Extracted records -
----

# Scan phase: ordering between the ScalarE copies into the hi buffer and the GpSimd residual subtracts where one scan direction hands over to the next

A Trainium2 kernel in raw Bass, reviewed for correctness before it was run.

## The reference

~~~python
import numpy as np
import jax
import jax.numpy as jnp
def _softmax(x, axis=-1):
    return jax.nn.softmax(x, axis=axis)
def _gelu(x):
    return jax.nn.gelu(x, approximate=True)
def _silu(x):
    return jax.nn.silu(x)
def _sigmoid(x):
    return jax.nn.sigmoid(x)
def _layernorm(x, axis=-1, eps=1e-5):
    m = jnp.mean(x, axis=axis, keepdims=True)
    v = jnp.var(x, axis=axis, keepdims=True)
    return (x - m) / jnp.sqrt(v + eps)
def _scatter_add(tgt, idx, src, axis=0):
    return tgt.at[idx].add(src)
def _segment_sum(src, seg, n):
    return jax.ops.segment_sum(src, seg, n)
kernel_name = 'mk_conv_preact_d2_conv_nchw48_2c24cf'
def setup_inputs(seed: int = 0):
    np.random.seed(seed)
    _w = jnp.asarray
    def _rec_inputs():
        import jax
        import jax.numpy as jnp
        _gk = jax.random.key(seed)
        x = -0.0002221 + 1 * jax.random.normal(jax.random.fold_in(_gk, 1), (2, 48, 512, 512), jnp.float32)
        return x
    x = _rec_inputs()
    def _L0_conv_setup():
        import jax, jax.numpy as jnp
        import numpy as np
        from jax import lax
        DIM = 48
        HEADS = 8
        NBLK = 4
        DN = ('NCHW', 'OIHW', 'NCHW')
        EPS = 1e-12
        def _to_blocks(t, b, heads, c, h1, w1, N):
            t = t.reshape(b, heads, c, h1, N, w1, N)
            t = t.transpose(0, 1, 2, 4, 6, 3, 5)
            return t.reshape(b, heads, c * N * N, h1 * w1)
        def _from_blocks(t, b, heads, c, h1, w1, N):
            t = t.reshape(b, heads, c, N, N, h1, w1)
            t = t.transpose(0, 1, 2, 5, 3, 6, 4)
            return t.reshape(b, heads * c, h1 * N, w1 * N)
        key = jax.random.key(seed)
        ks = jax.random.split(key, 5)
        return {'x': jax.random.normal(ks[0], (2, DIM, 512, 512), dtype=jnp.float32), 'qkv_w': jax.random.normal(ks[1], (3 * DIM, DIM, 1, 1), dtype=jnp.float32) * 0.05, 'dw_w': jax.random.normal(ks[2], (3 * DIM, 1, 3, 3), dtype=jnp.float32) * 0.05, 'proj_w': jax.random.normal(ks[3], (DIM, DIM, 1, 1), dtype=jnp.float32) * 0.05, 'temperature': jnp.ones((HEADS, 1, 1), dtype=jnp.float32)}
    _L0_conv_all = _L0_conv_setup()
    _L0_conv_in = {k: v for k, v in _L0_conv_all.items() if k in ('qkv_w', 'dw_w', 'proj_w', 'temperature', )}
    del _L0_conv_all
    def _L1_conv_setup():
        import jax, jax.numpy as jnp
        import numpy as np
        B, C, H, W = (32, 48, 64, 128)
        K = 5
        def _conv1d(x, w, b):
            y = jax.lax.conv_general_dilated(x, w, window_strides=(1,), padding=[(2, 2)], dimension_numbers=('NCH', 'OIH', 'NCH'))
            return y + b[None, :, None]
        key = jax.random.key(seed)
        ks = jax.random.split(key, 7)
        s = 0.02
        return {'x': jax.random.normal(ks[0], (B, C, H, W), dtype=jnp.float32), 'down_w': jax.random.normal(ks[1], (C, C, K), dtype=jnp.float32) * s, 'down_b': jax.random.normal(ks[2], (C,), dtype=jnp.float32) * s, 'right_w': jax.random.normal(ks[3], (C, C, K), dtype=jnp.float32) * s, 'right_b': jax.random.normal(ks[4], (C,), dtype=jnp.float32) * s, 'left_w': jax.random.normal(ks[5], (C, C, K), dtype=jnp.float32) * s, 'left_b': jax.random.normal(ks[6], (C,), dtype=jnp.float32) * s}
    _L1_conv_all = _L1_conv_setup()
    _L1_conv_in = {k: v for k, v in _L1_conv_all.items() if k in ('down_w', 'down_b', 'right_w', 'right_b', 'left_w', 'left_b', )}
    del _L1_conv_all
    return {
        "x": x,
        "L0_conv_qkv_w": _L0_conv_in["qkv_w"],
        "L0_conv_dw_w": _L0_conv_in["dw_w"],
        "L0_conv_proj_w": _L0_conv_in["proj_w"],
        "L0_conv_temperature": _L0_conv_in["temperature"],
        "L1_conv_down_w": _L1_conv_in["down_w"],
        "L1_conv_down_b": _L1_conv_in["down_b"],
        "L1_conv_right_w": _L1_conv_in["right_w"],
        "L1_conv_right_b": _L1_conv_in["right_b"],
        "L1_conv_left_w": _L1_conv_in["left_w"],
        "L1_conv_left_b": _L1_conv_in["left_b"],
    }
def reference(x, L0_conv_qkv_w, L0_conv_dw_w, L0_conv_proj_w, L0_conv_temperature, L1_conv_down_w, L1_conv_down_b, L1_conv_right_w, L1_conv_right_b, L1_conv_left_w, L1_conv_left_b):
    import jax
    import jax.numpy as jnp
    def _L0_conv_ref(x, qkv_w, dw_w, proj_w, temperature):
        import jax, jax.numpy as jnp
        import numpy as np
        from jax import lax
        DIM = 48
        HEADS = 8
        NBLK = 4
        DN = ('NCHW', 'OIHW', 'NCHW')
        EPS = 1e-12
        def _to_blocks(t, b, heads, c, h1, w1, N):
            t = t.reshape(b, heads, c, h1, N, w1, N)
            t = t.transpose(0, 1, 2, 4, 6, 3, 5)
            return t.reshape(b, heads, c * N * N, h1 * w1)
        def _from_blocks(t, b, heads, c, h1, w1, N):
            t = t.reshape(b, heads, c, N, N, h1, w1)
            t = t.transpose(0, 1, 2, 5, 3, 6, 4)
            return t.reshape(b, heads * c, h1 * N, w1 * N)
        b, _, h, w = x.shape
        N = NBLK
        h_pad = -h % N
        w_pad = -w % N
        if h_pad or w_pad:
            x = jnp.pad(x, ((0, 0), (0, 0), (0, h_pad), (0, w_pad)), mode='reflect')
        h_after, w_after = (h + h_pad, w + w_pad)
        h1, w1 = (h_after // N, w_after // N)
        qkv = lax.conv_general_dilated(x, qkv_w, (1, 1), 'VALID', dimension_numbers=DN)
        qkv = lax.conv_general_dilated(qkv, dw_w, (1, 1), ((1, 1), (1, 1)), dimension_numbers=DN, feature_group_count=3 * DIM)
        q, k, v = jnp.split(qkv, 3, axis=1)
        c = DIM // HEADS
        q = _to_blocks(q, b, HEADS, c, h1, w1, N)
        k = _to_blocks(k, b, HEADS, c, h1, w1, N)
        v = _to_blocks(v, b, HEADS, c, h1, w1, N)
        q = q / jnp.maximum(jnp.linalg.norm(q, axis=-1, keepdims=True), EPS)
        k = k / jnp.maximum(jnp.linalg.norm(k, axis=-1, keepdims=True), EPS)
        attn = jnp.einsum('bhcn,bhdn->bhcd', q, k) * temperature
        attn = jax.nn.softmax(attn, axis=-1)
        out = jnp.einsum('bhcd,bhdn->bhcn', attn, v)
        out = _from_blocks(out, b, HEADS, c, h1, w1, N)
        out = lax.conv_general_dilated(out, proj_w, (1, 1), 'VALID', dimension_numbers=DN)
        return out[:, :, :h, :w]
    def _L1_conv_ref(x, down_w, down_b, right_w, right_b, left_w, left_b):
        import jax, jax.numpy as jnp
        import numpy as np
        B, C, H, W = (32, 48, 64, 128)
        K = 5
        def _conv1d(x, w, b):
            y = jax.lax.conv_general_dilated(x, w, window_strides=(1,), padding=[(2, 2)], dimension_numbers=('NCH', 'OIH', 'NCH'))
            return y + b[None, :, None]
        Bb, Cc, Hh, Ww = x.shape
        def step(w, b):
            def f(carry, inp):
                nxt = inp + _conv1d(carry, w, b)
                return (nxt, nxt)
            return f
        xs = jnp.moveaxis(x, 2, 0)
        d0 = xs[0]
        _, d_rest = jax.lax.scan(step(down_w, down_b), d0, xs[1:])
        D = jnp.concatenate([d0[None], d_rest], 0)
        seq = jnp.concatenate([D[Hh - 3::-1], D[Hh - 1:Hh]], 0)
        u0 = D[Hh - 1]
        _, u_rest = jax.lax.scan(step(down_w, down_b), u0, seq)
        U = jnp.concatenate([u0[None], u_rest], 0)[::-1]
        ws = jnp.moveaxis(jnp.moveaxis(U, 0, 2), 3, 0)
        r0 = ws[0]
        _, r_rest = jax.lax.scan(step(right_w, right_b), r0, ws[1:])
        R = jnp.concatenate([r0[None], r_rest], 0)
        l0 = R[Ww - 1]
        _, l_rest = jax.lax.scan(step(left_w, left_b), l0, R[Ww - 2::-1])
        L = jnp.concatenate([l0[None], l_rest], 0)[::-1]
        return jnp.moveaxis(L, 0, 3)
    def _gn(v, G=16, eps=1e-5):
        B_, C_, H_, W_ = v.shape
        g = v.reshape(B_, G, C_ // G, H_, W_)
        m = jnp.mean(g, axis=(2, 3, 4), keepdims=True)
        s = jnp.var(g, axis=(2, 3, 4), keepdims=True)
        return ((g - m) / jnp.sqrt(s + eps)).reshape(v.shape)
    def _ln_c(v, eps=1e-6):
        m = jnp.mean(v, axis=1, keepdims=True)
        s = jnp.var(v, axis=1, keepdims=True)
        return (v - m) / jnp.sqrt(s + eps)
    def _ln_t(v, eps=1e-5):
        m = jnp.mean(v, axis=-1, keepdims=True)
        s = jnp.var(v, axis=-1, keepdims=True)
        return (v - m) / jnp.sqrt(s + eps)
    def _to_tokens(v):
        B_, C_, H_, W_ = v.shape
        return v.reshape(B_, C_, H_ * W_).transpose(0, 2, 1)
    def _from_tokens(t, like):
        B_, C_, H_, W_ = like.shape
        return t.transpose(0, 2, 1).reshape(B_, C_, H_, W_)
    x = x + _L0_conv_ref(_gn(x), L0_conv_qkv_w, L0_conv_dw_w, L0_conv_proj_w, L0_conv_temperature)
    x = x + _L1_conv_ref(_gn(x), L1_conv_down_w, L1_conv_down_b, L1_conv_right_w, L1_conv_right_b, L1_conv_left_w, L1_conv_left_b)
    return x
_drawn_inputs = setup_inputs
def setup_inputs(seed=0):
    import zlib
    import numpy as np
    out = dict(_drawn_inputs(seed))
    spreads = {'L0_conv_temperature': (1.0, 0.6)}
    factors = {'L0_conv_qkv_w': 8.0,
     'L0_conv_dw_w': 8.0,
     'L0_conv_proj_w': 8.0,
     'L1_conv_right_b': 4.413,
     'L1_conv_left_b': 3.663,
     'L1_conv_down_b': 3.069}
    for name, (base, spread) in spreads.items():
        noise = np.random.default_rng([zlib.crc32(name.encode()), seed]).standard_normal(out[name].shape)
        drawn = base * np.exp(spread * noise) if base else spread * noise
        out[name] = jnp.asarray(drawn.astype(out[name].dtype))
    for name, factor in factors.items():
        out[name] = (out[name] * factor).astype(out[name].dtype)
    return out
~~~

----

A single integer is the expected output: the number of lines in the data that include the word "True".

11